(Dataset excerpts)
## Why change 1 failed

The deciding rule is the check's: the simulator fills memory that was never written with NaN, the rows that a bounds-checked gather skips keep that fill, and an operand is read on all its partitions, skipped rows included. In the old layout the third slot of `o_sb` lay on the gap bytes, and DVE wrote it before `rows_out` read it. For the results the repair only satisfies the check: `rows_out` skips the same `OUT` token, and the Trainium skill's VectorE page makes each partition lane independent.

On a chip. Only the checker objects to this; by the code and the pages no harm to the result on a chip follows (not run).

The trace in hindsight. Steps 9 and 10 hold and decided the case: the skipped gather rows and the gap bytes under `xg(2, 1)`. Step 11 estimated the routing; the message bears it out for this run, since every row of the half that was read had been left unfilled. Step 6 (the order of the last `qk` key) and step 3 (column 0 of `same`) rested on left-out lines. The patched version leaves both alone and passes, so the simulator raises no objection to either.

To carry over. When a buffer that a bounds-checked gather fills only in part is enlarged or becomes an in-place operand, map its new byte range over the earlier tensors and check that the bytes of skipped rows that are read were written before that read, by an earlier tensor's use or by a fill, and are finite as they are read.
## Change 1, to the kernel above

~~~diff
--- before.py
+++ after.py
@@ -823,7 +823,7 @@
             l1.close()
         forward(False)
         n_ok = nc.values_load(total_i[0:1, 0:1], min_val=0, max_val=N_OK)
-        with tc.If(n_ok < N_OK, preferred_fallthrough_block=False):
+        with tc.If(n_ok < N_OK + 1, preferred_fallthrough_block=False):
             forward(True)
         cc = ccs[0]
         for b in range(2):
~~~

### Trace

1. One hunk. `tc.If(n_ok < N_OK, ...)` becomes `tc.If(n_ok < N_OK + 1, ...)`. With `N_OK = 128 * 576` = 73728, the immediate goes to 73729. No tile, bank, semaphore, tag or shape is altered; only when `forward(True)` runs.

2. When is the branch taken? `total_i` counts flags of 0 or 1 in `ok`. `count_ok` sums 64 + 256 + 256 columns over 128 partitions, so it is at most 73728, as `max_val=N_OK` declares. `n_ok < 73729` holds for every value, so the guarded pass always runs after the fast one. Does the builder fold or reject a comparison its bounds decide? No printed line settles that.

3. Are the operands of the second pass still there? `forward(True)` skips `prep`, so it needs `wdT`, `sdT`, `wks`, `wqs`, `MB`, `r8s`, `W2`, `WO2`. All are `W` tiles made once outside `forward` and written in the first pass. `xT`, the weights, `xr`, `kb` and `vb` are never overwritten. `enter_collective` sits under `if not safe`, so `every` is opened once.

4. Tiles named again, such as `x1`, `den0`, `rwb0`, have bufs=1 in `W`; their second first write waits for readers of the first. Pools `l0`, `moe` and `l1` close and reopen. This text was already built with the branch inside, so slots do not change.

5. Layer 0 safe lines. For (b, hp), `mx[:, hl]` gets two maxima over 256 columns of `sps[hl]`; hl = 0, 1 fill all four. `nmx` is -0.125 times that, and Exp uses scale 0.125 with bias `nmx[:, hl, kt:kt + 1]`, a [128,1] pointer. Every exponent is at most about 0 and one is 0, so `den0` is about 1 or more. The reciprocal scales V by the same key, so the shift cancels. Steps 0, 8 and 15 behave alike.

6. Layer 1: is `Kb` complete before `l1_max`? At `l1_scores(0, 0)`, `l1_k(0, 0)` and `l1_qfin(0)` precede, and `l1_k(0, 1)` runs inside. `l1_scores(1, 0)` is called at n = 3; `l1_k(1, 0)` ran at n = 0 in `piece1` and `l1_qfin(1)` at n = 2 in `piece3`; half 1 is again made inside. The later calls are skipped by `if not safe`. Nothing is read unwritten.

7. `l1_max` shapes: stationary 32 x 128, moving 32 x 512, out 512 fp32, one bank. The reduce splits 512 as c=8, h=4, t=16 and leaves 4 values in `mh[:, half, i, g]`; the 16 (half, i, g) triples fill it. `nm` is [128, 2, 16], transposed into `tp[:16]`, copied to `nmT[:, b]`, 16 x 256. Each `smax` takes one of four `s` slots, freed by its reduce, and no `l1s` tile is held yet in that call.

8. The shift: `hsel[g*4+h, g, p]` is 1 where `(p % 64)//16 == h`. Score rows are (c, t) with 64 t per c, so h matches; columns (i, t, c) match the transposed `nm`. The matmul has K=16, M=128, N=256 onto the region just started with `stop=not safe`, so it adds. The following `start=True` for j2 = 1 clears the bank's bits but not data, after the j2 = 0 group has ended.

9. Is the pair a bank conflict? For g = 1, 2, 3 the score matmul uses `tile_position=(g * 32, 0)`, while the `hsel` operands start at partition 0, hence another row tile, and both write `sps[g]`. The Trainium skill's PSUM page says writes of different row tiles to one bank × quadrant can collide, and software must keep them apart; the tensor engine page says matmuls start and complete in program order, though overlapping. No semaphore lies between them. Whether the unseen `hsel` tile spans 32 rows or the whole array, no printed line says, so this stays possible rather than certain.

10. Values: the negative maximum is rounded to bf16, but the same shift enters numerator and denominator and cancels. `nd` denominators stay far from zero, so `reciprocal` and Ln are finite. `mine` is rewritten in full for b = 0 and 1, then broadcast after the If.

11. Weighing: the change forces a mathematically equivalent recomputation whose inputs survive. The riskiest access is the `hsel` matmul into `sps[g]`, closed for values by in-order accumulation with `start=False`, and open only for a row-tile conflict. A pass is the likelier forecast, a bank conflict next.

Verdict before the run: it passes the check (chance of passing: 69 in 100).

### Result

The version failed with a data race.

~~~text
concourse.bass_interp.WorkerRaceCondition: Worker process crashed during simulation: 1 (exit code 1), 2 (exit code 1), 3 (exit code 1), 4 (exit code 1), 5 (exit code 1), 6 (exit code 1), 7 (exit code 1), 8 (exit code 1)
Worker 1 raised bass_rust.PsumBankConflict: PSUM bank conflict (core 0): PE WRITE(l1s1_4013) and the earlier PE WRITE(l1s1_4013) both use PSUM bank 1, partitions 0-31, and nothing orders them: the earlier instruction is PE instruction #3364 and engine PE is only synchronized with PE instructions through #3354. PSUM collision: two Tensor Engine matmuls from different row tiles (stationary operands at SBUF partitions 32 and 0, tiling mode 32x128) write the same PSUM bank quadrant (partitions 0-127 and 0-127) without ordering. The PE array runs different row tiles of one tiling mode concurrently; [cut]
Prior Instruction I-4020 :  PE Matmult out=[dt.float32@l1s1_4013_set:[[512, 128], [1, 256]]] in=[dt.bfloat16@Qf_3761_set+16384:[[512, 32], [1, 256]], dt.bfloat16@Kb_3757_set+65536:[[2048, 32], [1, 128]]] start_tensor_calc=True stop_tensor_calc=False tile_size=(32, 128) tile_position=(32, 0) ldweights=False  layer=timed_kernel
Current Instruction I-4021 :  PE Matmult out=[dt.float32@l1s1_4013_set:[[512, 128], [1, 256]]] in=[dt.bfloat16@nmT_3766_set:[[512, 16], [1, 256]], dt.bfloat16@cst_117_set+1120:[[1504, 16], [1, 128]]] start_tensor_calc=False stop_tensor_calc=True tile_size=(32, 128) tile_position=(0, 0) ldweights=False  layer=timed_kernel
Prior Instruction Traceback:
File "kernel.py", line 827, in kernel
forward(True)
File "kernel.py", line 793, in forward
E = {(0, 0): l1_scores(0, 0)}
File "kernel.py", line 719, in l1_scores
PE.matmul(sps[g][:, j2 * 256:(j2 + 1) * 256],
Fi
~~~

• **TASK STATEMENT**
Return, unchanged, the run of lines above that opens with the line containing "On a chip. Only" and closes with the line containing "The trace in". Include both.

• **WRITTEN RESPONSE**
On a chip. Only the checker objects to this; by the code and the pages no harm to the result on a chip follows (not run).

The trace in hindsight. Steps 9 and 10 hold and decided the case: the skipped gather rows and the gap bytes under `xg(2, 1)`. Step 11 estimated the routing; the message bears it out for this run, since every row of the half that was read had been left unfilled. Step 6 (the order of the last `qk` key) and step 3 (column 0 of `same`) rested on left-out lines. The patched version leaves both alone and passes, so the simulator raises no objection to either.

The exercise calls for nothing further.